There is something about being in close proximity to a butch woman that makes me go a little fluttery inside – kind of melty and shy, and occasionally, bold. Perhaps this is accentuated by the fact that butches are rare and precious in my particular corner of the universe, but when and wherever they cross my path, something within me sits up and takes notice – because I share the other side of the secret. I know the special magic that happens when female yin meets female yang, and the opposite polarity locks us together like magnets caught up in each other’s sway.
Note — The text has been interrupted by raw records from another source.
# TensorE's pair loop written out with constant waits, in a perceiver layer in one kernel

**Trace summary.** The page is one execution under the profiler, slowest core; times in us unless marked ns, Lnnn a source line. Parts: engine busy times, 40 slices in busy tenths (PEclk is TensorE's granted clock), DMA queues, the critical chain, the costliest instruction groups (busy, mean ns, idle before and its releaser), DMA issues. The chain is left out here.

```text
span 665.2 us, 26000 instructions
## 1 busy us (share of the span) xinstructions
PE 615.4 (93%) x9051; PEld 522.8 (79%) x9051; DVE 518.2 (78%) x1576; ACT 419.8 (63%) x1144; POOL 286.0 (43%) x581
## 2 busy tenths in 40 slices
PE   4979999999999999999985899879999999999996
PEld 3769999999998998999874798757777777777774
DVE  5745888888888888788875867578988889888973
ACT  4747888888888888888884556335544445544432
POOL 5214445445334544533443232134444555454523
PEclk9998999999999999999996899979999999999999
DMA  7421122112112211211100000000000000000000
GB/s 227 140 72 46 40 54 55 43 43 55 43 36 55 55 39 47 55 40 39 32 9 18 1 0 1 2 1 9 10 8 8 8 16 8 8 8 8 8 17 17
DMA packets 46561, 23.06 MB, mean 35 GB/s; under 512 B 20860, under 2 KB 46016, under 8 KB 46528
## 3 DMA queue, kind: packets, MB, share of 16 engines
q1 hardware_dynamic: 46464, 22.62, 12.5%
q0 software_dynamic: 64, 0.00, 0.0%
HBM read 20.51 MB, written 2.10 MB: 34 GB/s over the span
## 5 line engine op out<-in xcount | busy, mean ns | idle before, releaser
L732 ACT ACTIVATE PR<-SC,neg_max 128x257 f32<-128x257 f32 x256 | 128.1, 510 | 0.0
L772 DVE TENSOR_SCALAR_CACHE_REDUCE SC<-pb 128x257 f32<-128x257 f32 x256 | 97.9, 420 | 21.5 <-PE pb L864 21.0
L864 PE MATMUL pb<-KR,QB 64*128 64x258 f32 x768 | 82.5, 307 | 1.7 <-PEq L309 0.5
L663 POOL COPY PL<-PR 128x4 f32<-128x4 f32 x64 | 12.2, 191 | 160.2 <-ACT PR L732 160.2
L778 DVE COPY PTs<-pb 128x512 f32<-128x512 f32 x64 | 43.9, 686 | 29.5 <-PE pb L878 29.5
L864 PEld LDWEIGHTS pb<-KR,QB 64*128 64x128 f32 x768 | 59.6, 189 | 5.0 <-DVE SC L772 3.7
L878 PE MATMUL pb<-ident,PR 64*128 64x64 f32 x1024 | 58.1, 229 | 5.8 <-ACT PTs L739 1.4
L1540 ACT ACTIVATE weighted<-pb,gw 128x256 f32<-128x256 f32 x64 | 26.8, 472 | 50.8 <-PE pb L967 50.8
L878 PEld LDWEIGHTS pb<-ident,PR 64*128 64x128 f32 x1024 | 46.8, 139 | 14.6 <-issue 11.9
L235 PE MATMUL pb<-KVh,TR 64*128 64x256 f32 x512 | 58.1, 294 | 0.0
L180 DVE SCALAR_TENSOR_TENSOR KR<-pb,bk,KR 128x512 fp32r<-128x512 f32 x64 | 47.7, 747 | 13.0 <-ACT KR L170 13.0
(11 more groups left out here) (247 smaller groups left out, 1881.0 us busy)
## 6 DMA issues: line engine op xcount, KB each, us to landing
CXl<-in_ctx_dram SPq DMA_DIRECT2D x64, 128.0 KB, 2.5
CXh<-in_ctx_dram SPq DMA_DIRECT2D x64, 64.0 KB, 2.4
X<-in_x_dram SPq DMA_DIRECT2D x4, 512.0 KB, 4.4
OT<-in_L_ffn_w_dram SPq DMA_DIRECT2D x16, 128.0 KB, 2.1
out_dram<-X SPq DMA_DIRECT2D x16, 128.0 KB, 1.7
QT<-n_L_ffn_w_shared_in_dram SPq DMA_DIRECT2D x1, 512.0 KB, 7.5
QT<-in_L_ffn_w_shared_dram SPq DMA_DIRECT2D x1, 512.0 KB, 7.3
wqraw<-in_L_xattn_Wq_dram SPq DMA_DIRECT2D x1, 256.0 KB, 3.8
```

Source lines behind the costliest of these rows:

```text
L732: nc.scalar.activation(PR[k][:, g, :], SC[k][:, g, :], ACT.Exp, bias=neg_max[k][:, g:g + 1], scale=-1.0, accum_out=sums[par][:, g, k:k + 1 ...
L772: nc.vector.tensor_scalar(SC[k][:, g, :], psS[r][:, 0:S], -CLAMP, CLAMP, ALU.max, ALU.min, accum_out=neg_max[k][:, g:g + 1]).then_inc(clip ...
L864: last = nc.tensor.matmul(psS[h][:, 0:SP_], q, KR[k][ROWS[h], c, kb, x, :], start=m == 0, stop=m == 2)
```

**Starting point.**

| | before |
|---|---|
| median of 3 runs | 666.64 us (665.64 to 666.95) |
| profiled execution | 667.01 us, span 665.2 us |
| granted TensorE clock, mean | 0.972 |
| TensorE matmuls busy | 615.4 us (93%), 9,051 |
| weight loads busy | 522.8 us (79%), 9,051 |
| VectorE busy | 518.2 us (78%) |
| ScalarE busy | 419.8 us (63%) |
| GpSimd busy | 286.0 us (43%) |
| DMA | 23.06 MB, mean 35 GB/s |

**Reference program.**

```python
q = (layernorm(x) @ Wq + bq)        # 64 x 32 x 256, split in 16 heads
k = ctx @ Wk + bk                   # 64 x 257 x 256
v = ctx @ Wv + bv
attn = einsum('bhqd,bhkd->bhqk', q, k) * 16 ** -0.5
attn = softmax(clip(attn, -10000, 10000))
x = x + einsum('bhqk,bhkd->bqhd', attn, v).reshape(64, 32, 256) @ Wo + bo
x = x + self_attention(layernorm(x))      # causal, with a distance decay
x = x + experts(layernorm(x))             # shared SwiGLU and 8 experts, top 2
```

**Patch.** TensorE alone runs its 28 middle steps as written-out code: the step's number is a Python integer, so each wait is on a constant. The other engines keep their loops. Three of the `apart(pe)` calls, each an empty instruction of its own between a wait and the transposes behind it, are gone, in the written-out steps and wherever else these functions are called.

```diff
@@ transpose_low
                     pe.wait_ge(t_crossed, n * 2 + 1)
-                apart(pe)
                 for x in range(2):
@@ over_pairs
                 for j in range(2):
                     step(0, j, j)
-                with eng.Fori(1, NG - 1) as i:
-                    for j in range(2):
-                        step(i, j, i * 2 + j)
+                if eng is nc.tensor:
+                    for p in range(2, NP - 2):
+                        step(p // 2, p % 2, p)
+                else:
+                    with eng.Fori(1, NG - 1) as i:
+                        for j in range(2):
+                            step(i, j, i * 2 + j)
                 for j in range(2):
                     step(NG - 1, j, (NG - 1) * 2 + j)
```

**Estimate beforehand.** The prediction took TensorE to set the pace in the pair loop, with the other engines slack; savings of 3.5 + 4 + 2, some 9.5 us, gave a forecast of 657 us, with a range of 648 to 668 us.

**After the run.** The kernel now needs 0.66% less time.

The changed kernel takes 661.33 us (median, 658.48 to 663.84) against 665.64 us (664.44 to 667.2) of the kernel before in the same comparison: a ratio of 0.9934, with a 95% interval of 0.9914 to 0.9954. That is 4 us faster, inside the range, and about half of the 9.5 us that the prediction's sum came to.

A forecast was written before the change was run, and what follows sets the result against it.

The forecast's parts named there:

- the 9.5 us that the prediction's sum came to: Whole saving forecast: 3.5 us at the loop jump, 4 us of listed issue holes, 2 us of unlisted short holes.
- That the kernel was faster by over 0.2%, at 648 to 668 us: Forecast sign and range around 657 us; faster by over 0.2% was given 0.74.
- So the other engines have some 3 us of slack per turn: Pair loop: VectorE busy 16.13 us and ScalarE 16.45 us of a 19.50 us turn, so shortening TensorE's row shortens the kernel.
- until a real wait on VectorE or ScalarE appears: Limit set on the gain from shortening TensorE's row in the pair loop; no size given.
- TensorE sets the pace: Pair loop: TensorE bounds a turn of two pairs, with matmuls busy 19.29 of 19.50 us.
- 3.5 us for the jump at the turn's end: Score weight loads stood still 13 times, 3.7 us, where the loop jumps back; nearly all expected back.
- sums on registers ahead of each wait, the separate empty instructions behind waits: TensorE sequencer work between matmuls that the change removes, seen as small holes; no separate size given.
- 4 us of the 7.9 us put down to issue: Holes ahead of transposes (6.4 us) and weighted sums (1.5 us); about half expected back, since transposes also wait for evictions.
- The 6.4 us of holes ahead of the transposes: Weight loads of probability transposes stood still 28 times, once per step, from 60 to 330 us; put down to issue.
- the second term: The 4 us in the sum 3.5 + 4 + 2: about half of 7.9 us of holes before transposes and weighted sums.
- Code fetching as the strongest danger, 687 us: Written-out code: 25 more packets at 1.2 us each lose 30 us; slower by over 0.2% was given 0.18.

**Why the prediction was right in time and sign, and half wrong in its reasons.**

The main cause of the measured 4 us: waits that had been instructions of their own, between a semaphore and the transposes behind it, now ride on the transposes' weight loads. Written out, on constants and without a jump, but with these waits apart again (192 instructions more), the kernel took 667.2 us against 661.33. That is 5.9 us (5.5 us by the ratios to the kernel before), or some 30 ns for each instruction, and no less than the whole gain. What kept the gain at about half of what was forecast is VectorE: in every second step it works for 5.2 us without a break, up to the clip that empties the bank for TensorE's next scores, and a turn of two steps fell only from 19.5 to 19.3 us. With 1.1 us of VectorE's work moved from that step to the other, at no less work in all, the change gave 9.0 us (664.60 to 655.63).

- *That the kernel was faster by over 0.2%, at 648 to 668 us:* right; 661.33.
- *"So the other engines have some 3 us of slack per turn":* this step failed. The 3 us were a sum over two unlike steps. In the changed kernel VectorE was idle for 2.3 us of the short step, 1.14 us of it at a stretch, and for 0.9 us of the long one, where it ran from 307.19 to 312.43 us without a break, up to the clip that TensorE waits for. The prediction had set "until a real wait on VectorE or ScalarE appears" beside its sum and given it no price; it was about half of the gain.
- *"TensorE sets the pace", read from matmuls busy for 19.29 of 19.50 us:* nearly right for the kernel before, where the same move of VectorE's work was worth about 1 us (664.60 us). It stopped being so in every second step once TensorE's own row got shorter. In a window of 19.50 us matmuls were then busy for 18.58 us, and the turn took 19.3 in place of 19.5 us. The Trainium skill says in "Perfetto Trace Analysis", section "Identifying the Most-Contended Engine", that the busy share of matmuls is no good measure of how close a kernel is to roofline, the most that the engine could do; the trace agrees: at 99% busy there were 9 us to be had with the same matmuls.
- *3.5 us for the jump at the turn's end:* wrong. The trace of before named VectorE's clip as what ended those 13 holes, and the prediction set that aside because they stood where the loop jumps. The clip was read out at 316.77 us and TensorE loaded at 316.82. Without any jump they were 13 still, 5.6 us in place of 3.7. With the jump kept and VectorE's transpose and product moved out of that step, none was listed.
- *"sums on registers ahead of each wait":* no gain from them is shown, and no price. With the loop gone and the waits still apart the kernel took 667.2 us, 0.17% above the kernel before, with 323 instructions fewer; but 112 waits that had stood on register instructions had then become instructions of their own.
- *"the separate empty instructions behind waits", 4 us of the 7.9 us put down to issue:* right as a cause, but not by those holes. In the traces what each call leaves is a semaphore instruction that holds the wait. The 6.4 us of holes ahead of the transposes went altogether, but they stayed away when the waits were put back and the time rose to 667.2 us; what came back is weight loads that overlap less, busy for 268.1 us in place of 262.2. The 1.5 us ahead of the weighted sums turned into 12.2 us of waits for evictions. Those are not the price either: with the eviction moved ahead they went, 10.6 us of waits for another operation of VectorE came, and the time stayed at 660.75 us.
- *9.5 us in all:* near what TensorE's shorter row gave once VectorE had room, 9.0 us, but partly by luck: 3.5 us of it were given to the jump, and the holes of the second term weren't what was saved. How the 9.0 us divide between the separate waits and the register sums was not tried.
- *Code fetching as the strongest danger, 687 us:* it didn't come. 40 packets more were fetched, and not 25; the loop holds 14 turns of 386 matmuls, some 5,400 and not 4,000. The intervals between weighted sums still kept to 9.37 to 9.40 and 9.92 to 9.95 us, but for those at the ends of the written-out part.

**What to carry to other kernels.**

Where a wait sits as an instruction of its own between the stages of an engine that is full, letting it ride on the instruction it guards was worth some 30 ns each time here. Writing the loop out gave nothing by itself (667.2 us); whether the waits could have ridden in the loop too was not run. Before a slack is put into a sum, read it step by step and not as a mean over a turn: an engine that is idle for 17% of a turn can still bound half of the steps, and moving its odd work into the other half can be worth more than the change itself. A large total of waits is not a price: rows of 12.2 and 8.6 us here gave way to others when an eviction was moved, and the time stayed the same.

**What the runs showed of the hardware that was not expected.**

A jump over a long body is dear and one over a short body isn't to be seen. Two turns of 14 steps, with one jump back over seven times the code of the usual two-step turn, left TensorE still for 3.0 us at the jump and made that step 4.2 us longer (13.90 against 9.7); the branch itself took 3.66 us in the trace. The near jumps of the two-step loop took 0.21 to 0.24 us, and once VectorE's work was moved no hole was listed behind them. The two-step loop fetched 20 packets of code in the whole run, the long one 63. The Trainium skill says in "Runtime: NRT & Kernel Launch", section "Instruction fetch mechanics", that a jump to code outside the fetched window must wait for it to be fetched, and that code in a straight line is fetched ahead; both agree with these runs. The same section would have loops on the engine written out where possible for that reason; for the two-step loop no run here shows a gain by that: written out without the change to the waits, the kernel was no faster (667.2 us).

I live in Southern California, where chic lipstick lesbians and glamorously androgynous sirens rule the Sapphic roost. It is not quite as fancy as the celluloid fantasy presented on The L Word, but the ‘type’ of gay women that I meet definitely trends more towards feminine women seeking the same. Believe me, I appreciate that dynamic. I’ve been there, and still, on occasion, find it lovely country to learn and love and grow in, but for me – it’s not quite home.
I am a femme lesbian who desires butch lesbians. To be perfectly candid, I am still figuring out the finer points of just what that means to me. But I derive from this identity, from this dynamic, a sense of satisfaction, of completion so sweet that I can hardly begin to articulate it. And yet, from time to time, I hear this complex, richly diverse way of relating boiled down to something like, “If that’s what you like, why not just date a dude?” Even more unsettling, in my experience, is the fact that this sentiment is expressed by other lesbians as often as it is by straight folks.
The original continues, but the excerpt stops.